Critical yielding rheology: from externally deformed glasses to active systems

TL;DR

This study uses simulations to explore the yielding transition in disordered materials and active systems, revealing differences in critical behavior and universality classes under various loading conditions.

Contribution

It provides the first detailed comparison of yielding behavior in passive and active disordered systems, highlighting different critical exponents and universality classes.

Findings

A Herschel-Bulkley law is observed in both scenarios.

Different critical exponents suggest different universality classes.
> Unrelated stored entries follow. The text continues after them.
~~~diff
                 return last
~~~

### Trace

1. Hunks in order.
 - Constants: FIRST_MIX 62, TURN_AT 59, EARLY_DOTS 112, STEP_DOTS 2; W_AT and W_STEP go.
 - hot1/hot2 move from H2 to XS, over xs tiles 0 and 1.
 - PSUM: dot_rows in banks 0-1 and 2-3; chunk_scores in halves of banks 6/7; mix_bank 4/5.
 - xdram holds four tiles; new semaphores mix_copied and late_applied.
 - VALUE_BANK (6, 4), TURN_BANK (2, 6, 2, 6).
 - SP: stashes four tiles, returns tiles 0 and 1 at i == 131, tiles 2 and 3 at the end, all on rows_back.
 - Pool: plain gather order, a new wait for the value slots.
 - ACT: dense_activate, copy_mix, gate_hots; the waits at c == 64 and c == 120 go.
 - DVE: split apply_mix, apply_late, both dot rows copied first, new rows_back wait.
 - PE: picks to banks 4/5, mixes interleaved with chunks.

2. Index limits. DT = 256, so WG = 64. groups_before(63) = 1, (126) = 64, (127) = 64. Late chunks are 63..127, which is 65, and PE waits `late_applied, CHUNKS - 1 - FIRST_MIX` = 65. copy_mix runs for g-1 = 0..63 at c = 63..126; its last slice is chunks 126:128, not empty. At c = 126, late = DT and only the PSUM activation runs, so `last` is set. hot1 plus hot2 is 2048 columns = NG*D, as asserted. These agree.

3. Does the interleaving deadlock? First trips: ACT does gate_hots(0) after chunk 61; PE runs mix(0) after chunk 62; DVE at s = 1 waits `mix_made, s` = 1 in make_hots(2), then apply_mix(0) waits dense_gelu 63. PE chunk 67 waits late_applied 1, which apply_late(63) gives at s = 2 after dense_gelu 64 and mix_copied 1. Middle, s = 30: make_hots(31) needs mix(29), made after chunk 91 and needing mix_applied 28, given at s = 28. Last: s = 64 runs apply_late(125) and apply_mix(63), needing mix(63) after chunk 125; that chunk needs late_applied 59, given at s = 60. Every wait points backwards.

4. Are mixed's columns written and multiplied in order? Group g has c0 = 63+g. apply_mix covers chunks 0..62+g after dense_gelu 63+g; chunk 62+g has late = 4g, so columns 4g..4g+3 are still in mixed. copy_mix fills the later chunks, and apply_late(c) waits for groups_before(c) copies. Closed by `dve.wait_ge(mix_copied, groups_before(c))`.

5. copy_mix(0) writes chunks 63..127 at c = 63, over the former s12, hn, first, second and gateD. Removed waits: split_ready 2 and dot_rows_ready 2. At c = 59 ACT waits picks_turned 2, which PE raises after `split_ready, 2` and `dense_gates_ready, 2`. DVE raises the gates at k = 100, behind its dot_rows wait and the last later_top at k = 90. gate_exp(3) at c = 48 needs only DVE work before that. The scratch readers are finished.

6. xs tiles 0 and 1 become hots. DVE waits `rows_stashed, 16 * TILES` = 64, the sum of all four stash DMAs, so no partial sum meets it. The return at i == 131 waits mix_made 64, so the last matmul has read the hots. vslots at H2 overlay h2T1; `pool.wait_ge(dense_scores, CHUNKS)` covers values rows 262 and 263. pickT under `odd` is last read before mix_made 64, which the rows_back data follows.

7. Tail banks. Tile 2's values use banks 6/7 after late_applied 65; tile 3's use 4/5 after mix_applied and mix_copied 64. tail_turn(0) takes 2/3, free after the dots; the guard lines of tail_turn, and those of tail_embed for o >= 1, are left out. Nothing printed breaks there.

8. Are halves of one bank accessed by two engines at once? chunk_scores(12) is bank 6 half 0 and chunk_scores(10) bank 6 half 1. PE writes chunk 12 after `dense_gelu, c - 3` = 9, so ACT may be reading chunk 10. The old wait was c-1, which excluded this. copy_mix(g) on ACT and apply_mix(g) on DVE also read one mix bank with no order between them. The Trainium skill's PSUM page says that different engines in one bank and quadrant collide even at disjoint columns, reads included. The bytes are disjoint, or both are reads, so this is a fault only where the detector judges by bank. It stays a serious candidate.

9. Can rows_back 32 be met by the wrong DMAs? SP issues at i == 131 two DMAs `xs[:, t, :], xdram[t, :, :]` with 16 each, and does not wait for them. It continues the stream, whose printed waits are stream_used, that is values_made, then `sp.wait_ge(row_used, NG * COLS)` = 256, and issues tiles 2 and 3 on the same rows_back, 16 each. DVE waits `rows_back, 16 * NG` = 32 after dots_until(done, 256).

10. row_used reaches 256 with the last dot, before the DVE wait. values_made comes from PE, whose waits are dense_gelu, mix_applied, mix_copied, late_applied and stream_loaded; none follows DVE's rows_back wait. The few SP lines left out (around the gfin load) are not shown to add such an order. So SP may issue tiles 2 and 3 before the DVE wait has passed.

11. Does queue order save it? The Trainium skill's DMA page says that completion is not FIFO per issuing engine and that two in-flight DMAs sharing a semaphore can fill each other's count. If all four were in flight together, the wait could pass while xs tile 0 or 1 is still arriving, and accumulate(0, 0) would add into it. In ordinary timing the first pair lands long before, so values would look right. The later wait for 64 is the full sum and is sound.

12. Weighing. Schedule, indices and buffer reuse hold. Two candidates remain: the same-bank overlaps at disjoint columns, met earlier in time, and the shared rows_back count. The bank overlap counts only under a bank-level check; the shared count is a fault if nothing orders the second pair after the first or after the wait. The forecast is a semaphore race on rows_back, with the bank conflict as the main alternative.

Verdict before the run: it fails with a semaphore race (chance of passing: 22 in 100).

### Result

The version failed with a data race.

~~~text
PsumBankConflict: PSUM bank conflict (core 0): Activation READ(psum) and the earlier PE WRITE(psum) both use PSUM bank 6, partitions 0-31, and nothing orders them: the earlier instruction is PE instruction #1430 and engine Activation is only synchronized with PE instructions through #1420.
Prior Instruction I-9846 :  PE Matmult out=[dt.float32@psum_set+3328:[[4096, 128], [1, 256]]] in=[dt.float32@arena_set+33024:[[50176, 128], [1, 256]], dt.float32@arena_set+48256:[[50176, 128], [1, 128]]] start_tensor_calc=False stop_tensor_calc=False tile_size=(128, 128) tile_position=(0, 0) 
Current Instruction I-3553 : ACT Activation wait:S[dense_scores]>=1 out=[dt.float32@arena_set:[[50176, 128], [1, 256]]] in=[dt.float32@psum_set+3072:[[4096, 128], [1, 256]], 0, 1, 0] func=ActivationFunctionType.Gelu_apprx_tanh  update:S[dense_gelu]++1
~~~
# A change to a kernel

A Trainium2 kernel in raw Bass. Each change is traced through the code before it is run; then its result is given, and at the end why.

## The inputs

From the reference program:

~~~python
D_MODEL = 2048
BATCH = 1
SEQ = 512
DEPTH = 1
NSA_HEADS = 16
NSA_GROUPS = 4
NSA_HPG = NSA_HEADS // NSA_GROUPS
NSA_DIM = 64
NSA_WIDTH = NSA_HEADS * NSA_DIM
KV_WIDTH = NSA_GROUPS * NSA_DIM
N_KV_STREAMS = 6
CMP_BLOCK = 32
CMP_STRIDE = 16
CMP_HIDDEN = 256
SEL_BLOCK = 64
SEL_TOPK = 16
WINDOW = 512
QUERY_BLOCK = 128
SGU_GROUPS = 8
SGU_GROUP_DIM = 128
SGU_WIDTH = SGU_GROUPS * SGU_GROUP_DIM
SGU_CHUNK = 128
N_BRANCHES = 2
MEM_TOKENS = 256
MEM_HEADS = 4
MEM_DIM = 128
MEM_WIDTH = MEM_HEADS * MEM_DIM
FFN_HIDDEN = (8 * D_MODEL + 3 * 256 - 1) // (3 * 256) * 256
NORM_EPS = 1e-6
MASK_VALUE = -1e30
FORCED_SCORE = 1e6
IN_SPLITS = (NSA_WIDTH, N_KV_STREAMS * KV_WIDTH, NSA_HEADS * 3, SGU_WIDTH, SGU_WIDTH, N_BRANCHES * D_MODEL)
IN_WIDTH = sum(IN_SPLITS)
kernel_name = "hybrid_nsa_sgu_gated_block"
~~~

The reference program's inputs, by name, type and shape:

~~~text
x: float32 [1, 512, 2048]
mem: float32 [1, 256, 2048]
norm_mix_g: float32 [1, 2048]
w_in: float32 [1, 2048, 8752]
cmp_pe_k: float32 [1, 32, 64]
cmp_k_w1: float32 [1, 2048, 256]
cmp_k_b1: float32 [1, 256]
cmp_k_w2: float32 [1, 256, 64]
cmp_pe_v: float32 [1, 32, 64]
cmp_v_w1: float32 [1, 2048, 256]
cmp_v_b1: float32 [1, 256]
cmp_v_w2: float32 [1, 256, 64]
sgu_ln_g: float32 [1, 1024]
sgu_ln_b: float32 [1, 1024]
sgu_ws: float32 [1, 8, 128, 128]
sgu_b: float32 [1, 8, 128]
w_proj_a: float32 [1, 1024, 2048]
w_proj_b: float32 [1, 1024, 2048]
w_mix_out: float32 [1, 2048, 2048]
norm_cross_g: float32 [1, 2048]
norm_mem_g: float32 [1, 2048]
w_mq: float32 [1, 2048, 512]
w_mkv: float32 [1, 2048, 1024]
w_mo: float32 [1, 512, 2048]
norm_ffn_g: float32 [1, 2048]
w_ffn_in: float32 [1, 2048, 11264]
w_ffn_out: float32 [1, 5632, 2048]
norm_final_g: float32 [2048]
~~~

Active systems show a vanishing liquid regime near the jamming point.

Abstract

In the last decade many research efforts have been focused on understanding the rheology of disordered materials, and several theoretical predictions have been put forward regarding their yielding behavior. Nevertheless, not many experiments nor molecular dynamics simulations were dedicated to testing those theoretical predictions. Here we use computer simulations to study the yielding transition under two different loading schemes: standard simple shear dynamics, and self-propelled, dense active systems. In the active systems a yielding transition is observed as expected, when the self-propulsion is increased. However, the range of self-propulsions in which a pure liquid regime exist appears to vanish upon approaching the so-called "jamming point" at which solidity of soft-sphere packings is lost. Such an "active yielding" transition shares similarities with the generic yielding transition for shear flows. A Herschel-Bulkley law is observed in both loading scenarios, with a clear difference in the critical scaling exponents between the two, suggesting the existent of different universality classes for the yielding transition under different driving conditions. In addition, we present direct measurements of length and time scales for both driving scenarios. A comparison with theoretical predictions from recent literature reveals poor agreement with our numerical results.